Mon Dec 4th through Sat the 9th, 2017 at Long Beach Convention Center
The paper discusses the t-exponential family, and derives an EP scheme for distributions in the t-exponential family. A q-algebra is presented, which allows for computation of the cavity distribution and thus EP. the method is demonstrated on a Bayes point machine and T-process classification.
The paper was a great read, really enjoyable, clearly written, fun and engaging. But it's not suitable for NIPS. The emprical validation is not very strong: the first experiment compares EP with ADF, and the result is exactly as expected, and does not really relate to the t-exponential family at all. The second experiment demonstrates that T-process classification is more robust to outliers than GP classification.

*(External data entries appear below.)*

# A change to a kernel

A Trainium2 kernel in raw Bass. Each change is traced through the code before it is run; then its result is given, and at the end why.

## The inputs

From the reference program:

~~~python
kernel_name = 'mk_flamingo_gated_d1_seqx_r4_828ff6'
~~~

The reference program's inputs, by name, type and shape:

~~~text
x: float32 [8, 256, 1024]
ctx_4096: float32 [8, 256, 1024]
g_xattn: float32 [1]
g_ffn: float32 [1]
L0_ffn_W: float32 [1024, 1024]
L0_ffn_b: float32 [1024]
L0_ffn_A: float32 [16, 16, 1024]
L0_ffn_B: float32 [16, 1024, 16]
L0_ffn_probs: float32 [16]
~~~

But the same effect could be acheived using a slight modification to the likelihood in the GP case (see e.g. ).
There is some value in the work, and the paper is a very enjoyable read, but without a practical upside to the work it remains a novelty.

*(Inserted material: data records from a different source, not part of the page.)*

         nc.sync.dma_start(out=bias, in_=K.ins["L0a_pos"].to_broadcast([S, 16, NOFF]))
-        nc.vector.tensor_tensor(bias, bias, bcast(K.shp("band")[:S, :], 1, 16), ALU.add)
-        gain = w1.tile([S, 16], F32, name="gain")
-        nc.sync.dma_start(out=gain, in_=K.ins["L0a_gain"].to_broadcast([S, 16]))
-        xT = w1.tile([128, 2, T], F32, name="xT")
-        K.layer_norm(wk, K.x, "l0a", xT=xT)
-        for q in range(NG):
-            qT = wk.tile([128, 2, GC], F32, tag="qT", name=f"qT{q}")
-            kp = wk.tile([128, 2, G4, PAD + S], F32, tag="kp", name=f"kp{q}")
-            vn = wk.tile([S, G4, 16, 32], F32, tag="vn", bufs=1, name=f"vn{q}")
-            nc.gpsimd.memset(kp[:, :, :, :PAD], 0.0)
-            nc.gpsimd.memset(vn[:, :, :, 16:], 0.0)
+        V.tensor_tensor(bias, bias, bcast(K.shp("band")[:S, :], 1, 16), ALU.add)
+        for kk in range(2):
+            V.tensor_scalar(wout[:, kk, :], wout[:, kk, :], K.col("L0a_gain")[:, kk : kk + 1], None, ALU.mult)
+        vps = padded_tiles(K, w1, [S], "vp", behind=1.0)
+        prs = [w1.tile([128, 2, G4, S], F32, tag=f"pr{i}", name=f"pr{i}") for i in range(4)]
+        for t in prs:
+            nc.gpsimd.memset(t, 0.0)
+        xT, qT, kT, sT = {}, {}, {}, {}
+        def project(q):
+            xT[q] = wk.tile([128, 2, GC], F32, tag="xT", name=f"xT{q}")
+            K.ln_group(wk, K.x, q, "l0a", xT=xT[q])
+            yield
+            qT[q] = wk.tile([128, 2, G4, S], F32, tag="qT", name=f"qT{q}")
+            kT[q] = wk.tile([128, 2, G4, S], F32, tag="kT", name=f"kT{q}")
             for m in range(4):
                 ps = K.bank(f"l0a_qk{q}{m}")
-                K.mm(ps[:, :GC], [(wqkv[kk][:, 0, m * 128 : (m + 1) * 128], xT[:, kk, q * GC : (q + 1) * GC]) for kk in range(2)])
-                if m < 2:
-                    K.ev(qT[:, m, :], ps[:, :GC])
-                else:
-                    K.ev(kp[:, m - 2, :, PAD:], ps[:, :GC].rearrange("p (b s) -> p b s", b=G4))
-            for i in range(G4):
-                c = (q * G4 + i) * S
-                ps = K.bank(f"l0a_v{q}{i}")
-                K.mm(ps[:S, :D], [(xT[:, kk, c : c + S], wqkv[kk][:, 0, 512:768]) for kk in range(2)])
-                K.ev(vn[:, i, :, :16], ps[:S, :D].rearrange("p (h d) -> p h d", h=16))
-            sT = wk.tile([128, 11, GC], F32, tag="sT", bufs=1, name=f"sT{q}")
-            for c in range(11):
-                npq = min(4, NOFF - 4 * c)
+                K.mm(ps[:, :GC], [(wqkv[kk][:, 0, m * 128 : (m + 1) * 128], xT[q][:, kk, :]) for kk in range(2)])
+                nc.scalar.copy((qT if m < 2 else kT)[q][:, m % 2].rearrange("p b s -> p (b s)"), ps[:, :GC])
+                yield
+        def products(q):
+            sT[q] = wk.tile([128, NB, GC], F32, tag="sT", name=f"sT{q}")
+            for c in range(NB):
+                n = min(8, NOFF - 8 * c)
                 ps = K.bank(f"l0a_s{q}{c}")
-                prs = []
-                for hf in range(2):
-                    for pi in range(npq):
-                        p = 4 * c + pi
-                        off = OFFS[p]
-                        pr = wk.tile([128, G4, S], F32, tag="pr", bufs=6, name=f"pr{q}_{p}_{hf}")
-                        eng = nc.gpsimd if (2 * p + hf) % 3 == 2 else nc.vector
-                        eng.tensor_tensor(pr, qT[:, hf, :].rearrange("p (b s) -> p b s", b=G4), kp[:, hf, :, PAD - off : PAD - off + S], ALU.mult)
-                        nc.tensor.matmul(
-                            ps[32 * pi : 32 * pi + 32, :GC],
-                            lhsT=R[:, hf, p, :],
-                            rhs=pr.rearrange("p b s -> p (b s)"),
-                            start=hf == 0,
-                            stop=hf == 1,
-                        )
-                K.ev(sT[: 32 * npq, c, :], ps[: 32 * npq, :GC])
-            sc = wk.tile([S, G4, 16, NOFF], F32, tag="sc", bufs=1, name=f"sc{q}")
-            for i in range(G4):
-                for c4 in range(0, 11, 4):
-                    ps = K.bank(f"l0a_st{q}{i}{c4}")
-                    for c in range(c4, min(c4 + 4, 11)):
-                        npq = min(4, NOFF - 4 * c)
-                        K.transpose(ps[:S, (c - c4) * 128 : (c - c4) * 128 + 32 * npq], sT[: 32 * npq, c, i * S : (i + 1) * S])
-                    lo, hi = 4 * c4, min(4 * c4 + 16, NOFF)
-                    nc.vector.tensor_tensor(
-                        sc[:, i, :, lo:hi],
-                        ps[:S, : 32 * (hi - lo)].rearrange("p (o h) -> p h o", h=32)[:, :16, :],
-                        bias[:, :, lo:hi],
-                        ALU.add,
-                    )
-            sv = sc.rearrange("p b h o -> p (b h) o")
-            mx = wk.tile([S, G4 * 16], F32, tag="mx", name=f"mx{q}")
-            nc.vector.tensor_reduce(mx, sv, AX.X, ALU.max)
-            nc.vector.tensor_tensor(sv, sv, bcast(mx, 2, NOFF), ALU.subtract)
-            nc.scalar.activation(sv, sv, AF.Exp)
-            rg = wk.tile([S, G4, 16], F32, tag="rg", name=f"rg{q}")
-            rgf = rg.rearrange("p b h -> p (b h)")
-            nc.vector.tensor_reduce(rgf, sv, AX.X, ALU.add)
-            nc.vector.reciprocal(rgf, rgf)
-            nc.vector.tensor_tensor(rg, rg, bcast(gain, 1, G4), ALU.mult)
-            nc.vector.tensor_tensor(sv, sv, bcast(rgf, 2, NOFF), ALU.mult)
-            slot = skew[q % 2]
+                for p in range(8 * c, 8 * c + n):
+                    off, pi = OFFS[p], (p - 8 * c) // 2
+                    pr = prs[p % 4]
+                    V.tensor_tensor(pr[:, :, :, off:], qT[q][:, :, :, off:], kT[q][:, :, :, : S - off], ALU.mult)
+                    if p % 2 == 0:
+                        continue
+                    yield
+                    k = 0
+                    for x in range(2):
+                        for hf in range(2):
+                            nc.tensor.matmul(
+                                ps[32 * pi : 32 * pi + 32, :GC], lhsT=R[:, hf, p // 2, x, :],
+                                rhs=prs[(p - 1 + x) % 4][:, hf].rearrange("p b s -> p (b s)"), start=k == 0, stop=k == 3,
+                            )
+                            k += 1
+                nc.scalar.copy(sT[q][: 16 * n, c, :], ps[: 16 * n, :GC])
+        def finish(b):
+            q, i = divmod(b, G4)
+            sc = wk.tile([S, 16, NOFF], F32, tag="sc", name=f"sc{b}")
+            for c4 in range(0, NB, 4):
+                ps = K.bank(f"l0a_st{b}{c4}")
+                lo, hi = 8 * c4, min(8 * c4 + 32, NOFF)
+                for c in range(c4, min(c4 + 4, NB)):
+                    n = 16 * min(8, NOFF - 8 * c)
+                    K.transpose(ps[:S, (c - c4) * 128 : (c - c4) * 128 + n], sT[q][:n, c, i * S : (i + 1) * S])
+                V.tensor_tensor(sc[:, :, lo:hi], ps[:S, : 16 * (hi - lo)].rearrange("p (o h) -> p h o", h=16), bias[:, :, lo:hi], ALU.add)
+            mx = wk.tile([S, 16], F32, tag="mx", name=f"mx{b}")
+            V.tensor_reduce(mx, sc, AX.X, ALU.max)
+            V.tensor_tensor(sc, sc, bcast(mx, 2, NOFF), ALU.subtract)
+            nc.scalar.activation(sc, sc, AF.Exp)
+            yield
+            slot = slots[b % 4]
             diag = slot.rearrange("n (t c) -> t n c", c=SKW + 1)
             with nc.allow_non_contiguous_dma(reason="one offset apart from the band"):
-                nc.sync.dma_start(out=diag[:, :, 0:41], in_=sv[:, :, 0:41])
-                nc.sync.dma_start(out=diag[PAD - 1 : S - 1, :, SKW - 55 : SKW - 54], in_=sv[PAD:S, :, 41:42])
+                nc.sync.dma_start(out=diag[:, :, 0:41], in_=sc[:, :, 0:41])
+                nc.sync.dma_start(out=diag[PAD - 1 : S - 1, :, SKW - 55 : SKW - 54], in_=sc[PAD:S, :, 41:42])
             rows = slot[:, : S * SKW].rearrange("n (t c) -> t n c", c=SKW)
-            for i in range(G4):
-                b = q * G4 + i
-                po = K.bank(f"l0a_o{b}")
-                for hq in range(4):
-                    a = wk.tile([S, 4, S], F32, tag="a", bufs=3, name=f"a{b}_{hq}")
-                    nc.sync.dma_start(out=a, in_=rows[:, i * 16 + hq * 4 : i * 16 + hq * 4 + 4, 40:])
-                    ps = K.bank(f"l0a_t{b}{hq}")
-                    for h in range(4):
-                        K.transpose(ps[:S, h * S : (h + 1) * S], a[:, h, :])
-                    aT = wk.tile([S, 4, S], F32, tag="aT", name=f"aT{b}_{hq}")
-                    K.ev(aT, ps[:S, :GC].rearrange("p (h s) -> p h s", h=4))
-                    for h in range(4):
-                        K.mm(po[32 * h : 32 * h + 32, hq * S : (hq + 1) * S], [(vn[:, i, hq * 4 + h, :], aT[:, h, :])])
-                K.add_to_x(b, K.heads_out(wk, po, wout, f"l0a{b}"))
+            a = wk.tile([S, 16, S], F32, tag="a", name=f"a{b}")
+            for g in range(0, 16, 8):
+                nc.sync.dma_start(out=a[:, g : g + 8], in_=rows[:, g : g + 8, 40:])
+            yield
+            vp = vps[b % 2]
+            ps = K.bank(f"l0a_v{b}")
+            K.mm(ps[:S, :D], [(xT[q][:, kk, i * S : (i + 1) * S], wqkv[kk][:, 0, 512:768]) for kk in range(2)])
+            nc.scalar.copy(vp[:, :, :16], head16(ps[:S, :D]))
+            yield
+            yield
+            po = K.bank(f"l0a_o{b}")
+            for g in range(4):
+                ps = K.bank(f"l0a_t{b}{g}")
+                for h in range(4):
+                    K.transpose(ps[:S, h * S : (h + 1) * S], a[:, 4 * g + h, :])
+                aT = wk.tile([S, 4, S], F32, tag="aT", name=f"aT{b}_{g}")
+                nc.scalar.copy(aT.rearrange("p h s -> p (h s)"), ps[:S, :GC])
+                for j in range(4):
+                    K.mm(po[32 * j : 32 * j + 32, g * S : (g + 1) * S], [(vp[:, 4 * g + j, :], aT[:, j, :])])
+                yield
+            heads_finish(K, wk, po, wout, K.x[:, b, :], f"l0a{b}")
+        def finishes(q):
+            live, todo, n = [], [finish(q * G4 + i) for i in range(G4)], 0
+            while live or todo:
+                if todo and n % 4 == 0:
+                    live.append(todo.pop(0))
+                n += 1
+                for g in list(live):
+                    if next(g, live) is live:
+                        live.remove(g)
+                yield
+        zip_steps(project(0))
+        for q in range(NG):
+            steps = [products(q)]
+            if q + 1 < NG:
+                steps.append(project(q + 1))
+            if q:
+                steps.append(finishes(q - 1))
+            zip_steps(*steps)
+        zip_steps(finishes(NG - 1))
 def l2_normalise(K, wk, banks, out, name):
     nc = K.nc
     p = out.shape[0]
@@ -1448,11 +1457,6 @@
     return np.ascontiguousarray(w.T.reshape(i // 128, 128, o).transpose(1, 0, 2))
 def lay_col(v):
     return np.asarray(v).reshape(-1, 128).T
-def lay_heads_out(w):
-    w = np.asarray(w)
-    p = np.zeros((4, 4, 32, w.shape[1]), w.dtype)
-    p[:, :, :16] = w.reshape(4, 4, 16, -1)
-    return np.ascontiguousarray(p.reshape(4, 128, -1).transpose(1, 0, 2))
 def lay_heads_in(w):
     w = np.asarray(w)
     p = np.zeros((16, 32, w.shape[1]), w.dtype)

The authors proposed an expectation propagation algorithm that can work with distributions in the t-exponential family, a generalization of the exponential family that contains the t-distribution as a particular case. The proposed approach is based on using q-algebra operations to work with the pseudo additivity of t-exponential distributions. The gains of the proposed EP algorithm with respect to assumed density filtering are illustrated in experiments with a Bayes point machine. The authors also illustrate the proposed EP algorithms in experiments with a t-process for classification in the presence of outliers.

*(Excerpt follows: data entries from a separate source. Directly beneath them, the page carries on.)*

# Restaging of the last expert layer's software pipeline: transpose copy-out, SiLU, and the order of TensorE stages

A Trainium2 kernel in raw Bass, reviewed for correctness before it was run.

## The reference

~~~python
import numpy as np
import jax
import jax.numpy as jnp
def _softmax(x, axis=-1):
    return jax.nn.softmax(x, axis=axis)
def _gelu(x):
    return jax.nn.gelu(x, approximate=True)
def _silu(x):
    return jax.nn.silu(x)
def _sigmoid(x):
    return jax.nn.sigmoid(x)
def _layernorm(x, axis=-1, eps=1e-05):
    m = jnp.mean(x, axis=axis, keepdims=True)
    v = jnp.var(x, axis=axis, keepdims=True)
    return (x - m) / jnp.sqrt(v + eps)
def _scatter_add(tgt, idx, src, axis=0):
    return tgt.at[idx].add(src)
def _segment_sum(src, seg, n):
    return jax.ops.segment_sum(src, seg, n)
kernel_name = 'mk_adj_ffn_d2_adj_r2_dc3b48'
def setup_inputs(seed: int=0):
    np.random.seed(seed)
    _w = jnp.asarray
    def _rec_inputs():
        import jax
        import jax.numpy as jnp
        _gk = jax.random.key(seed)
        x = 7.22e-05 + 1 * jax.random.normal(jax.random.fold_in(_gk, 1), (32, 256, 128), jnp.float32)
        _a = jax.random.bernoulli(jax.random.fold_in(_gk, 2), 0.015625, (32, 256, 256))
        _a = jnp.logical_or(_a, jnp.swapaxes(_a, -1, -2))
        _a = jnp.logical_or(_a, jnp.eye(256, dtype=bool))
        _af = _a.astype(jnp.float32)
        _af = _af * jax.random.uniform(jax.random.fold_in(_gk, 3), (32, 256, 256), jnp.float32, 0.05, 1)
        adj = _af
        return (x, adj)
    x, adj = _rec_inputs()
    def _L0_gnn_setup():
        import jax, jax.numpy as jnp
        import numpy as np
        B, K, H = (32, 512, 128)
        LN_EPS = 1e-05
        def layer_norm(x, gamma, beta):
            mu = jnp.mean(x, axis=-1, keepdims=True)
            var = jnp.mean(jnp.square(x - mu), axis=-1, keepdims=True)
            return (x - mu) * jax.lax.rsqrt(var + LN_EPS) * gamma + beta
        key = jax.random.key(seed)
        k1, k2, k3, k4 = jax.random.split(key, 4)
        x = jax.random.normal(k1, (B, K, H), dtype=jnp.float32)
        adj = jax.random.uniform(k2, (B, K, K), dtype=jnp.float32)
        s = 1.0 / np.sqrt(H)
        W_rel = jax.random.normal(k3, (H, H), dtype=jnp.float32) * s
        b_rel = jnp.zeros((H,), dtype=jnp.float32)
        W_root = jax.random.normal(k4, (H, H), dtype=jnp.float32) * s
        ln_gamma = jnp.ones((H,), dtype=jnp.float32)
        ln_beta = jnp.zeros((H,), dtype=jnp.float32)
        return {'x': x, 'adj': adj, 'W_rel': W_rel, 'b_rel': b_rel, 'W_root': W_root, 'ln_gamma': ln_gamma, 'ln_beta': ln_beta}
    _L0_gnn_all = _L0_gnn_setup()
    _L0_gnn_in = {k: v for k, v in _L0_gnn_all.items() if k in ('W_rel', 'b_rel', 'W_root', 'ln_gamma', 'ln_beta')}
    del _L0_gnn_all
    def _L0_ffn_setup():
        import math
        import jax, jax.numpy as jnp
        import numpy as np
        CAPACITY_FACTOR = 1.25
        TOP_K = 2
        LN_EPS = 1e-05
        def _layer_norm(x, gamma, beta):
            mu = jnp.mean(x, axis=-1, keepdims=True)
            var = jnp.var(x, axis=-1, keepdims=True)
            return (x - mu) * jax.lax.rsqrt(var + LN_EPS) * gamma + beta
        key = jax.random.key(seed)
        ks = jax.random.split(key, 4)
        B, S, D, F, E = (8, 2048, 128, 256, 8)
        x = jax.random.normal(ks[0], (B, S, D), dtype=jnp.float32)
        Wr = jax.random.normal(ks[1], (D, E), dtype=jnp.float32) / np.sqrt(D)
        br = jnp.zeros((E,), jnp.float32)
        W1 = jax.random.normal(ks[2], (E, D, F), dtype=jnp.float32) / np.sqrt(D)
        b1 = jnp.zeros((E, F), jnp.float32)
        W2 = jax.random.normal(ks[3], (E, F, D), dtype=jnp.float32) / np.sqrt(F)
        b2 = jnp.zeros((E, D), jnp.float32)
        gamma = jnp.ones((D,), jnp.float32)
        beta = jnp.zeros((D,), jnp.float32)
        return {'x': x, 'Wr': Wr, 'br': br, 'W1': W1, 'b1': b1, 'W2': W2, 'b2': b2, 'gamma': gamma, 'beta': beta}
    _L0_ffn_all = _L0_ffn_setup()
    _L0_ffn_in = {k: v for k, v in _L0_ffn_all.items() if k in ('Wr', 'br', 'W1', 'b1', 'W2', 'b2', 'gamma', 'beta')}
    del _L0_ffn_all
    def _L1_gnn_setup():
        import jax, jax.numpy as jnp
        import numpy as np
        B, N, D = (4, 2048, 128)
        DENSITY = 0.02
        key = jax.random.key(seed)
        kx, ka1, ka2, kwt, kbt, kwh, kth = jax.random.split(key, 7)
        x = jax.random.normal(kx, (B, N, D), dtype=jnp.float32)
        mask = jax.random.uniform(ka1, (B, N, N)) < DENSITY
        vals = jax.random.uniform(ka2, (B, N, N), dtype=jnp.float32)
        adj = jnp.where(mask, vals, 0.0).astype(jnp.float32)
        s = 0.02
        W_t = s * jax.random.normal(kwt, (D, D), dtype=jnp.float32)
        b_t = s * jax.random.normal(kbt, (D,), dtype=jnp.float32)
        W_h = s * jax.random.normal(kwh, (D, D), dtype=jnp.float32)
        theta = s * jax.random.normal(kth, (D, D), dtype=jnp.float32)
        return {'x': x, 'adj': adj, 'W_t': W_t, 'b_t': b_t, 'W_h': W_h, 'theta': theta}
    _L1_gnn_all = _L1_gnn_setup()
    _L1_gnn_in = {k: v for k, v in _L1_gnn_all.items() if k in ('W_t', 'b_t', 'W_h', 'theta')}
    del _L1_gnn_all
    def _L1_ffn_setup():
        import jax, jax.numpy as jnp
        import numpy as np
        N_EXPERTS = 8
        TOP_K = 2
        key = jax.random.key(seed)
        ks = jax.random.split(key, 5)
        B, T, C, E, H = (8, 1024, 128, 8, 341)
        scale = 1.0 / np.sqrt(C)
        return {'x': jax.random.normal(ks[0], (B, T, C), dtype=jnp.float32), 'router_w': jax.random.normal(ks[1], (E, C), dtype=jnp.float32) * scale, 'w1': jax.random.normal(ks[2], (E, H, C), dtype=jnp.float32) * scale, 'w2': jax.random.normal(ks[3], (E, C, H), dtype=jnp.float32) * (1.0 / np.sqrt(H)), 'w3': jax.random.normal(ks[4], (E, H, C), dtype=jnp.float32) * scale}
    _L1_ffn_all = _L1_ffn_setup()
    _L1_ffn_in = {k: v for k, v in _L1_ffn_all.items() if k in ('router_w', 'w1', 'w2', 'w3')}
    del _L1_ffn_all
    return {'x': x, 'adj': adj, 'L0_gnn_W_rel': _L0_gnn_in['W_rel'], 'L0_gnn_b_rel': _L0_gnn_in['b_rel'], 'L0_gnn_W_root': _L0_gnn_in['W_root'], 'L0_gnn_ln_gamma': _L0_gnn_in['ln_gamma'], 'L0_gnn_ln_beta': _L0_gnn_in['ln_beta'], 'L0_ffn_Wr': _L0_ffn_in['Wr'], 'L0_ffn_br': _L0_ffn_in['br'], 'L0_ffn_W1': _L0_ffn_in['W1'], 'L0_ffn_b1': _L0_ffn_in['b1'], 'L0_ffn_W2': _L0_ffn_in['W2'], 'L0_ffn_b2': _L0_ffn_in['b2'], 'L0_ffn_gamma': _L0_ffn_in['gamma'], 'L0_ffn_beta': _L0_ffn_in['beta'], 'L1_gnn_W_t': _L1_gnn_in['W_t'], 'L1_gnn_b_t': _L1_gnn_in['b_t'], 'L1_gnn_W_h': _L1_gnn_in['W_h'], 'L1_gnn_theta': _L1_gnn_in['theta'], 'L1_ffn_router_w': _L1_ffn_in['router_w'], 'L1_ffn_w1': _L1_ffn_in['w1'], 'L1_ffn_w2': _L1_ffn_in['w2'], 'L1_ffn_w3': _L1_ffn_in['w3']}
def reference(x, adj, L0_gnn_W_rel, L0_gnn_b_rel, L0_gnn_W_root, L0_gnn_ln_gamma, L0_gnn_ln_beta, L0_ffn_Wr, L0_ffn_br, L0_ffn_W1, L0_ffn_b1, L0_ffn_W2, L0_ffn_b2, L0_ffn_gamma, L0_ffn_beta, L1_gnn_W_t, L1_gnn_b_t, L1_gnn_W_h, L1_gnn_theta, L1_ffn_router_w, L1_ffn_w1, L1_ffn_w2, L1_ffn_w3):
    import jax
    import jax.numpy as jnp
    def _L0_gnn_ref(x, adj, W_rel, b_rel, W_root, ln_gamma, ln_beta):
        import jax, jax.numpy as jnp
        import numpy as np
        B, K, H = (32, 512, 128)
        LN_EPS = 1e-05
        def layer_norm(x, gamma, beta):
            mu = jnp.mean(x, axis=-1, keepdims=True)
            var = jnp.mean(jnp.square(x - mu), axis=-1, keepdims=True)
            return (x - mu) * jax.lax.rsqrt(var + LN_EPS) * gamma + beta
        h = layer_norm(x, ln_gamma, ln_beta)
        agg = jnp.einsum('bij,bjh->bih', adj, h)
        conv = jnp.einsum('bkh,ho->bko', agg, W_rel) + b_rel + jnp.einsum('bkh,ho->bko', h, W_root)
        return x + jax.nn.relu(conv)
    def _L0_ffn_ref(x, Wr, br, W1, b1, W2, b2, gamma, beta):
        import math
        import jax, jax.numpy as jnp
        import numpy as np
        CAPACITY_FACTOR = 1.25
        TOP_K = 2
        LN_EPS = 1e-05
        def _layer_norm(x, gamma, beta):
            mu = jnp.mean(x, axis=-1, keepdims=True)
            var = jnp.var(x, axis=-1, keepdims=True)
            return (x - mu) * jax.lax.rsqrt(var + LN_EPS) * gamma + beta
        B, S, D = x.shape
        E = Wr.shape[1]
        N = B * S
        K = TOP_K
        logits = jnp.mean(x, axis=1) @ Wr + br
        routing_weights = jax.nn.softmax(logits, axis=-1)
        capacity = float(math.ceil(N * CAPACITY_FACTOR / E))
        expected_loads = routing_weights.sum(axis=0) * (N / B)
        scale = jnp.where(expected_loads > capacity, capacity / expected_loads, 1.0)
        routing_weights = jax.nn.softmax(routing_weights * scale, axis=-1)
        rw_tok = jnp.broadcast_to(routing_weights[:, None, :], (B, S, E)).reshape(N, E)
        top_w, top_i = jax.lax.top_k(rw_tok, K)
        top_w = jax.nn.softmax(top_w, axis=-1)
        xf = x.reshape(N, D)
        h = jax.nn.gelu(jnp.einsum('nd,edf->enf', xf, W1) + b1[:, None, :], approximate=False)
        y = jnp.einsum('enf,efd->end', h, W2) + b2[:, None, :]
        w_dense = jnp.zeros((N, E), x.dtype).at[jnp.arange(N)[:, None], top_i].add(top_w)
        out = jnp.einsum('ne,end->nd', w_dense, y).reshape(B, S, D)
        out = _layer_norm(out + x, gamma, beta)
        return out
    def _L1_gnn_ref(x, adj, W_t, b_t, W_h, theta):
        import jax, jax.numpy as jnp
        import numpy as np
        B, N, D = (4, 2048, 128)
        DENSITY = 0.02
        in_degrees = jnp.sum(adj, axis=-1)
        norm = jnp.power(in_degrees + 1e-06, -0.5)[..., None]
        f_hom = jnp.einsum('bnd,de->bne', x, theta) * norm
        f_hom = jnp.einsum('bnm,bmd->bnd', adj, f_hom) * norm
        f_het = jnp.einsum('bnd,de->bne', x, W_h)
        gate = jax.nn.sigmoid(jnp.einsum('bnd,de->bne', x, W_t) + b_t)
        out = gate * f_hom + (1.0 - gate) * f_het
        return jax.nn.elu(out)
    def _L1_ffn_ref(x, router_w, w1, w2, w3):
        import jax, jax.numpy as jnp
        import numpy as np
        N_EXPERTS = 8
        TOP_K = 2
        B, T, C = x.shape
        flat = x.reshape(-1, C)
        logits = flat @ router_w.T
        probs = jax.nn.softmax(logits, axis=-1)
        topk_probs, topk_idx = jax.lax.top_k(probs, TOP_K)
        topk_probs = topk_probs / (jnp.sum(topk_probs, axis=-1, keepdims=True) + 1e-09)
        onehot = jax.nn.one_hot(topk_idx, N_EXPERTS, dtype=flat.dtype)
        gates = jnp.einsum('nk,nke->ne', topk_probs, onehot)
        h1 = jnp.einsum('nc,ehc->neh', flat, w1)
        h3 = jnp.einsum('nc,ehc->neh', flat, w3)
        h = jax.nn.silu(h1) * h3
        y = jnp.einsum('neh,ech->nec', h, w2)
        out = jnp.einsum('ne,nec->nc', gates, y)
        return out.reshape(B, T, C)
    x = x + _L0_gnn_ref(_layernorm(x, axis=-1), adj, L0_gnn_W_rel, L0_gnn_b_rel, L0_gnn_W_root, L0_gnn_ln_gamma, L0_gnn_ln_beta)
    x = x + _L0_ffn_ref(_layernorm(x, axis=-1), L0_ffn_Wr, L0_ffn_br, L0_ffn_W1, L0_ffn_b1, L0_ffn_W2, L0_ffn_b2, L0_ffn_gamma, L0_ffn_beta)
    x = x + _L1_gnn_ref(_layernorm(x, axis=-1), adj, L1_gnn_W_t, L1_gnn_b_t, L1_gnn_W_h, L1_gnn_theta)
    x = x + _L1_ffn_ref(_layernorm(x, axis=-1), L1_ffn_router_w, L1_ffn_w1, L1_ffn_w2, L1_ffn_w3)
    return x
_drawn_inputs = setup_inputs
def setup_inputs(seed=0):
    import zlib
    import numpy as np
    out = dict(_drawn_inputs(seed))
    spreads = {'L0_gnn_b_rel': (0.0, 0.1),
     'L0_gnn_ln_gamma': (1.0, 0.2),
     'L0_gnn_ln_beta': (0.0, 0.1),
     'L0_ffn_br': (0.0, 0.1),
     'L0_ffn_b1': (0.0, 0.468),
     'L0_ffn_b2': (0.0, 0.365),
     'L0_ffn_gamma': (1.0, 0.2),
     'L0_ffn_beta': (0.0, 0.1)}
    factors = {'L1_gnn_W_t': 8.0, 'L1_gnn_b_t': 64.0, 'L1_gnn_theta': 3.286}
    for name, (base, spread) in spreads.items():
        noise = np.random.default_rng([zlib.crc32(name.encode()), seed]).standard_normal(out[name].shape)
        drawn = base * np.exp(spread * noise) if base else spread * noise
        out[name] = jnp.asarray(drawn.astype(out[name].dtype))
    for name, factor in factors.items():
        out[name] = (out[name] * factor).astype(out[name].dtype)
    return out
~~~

The proposed method seems technically sound, although I did not check the derivations in detail. The experiments illustrate that the proposed method works and it is useful.
The paper is clearly written and easy to follow and understand. I only miss an explanation of how the authors compute the integrals in equation (33) in the experiments. I assume that they have to integrate likelihood factors with respect to Student t distributions. How is this done in practice?
The paper is original. Up to my knowledge, this is the first generalization of EP to work with t-exponential families.
The proposed method seems to be highly significant, extending the applicability of EP with analytic operations to a wider family of distributions, besides the exponential one.
The authors propose to use q-algebra to extend the EP method to t-exponential family. More precisely, based on the pseudo additivity of deformed exponential functions which is commonly observed in t-exponential family, the authors exploit a known concept in statistical physics called q-algebra and its properties such as q-product, q-division, and q-logarithm, in order to apply these properties to derive EP for t-exponential family. The paper is well written and easy to follow (although I haven't thoroughly checked their proofs for Theorems). I find the experiments section a bit unexciting because they showed known phenomena, which are (1) ADF depends on data permutation and EP doesn't, and (2) GP classification is more vulnerable to outliers than student-t process. But I would guess the authors chose to show these since there is no existing methods that enables EP to work for t-exponential family.
--- after reading the author's rebuttal ---
Thanks the authors for their explanations. I keep my rating the same.